1 Miles. Carnegie Inat. Weah. Pub. No. 266, 1918, p. 95. 2 Miles. ibid., p. 98. table 17.

The curve for December 9 in figure 92 is at a higher level - i. e., a faster pulse-rate - particularly in the period of quiet and of rest. It is also to be observed in the case of this curve that at the end of the exertion the pulse continues to rise during about 5 cycles, after which it shows a steep decline. December 9 was not long after the Thanksgiving vacation, and the pulse-rate had risen on this date to more nearly its normal level. On November 11 and January 27 the reduced diet had been in force for several weeks continuously in each case and the pulse was at a lower level. The difference in level between December 9 and the other two dates is particularly prominent in the quiet pulse, that is, preceding the activity. It is less prominent in the rest pulse following the activity and rather slight during the activity.
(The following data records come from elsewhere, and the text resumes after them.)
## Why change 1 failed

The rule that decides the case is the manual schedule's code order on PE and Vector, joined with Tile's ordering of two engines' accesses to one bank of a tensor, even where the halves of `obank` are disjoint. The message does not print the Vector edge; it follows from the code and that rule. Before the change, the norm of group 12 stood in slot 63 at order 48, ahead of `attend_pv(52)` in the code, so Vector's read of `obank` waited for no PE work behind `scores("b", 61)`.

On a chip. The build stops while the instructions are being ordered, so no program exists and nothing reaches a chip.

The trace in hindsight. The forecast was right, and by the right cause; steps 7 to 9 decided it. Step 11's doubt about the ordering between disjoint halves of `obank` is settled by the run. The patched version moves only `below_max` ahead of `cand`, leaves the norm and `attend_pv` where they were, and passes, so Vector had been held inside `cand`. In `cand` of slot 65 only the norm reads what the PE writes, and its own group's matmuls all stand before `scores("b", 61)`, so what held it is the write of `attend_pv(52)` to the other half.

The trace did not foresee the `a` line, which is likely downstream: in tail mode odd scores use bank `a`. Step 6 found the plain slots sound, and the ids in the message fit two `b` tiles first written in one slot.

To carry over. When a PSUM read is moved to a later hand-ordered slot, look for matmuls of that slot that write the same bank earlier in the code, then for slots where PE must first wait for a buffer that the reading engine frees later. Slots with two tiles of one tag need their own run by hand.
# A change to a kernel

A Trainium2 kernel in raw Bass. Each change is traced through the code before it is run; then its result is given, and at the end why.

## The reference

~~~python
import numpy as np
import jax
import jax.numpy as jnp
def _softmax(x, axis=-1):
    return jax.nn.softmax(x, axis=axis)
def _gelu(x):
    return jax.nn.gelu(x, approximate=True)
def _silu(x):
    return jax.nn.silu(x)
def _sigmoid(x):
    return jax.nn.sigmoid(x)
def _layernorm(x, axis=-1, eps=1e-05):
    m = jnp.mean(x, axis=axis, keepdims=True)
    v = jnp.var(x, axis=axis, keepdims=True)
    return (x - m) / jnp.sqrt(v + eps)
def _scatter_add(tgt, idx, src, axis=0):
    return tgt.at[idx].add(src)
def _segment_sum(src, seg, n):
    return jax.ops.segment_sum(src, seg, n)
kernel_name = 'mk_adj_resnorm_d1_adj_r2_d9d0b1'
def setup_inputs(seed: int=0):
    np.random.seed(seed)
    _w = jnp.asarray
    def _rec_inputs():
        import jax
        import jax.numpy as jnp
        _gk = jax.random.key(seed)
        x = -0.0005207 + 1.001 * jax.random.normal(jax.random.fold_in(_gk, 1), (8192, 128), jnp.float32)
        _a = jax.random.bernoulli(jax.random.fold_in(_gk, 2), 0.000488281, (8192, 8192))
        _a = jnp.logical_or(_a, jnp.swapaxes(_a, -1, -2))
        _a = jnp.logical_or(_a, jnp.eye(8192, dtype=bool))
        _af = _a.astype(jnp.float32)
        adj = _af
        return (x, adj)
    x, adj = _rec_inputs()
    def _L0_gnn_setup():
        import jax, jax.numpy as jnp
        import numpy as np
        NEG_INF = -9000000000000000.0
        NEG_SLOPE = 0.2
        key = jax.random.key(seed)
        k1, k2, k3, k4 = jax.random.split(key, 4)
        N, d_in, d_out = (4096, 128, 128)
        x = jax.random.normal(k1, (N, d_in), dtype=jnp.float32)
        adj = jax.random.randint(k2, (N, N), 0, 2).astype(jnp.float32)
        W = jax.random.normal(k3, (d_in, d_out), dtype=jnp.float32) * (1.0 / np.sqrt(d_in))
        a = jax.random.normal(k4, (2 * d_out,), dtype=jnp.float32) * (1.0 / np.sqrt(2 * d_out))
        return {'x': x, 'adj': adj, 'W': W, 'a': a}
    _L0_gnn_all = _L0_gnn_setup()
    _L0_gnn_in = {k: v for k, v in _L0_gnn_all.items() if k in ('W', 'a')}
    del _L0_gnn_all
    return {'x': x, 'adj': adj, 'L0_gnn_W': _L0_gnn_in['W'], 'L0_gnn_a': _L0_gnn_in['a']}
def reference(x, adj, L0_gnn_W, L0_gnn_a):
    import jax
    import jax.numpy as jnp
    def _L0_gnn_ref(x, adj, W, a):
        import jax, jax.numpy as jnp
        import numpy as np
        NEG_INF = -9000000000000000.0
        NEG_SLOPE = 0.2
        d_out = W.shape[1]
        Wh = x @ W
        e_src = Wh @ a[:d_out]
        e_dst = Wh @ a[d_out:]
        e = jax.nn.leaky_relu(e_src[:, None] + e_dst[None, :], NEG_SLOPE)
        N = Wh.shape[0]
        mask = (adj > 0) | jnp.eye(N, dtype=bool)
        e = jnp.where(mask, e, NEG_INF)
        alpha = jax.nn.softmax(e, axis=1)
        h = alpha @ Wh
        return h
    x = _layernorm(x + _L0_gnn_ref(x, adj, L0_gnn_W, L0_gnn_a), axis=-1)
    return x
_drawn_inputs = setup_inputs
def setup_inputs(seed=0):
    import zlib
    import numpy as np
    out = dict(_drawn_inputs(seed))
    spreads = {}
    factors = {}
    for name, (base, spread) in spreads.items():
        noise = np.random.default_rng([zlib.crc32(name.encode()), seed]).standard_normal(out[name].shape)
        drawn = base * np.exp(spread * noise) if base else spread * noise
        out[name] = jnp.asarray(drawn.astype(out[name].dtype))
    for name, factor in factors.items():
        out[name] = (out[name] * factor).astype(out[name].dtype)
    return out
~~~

It is significant that the cycle length during exercise is so nearly the same, even though the resting pulse is at rather widely different levels. It would appear that in the case of this individual the given amount of exercise required a pulse-rate of about a certain level, and that in the case of the lower resting rate the tone of the vagus is higher or is somewhat more affected at the time of the exercise.

Fig. 92. - Changes in the pulse-cycle duration with exertion, Kirk G. Montague.